**Your instructions:**
Where does the word "release" occur in the data below? Copy each line that holds it.

**Supplied data:**
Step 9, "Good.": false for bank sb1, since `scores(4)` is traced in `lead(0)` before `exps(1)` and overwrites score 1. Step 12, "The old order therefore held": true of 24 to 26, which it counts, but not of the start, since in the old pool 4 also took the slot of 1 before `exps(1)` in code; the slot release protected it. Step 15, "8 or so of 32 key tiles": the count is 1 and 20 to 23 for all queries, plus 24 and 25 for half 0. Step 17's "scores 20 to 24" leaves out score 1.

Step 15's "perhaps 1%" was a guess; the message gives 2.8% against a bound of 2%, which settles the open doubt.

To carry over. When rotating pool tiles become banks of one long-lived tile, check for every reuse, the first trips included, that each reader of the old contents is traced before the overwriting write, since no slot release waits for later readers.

**Task output:**
Step 9, "Good.": false for bank sb1, since `scores(4)` is traced in `lead(0)` before `exps(1)` and overwrites score 1. Step 12, "The old order therefore held": true of 24 to 26, which it counts, but not of the start, since in the old pool 4 also took the slot of 1 before `exps(1)` in code; the slot release protected it. Step 15, "8 or so of 32 key tiles": the count is 1 and 20 to 23 for all queries, plus 24 and 25 for half 0. Step 17's "scores 20 to 24" leaves out score 1.
To carry over. When rotating pool tiles become banks of one long-lived tile, check for every reuse, the first trips included, that each reader of the old contents is traced before the overwriting write, since no slot release waits for later readers.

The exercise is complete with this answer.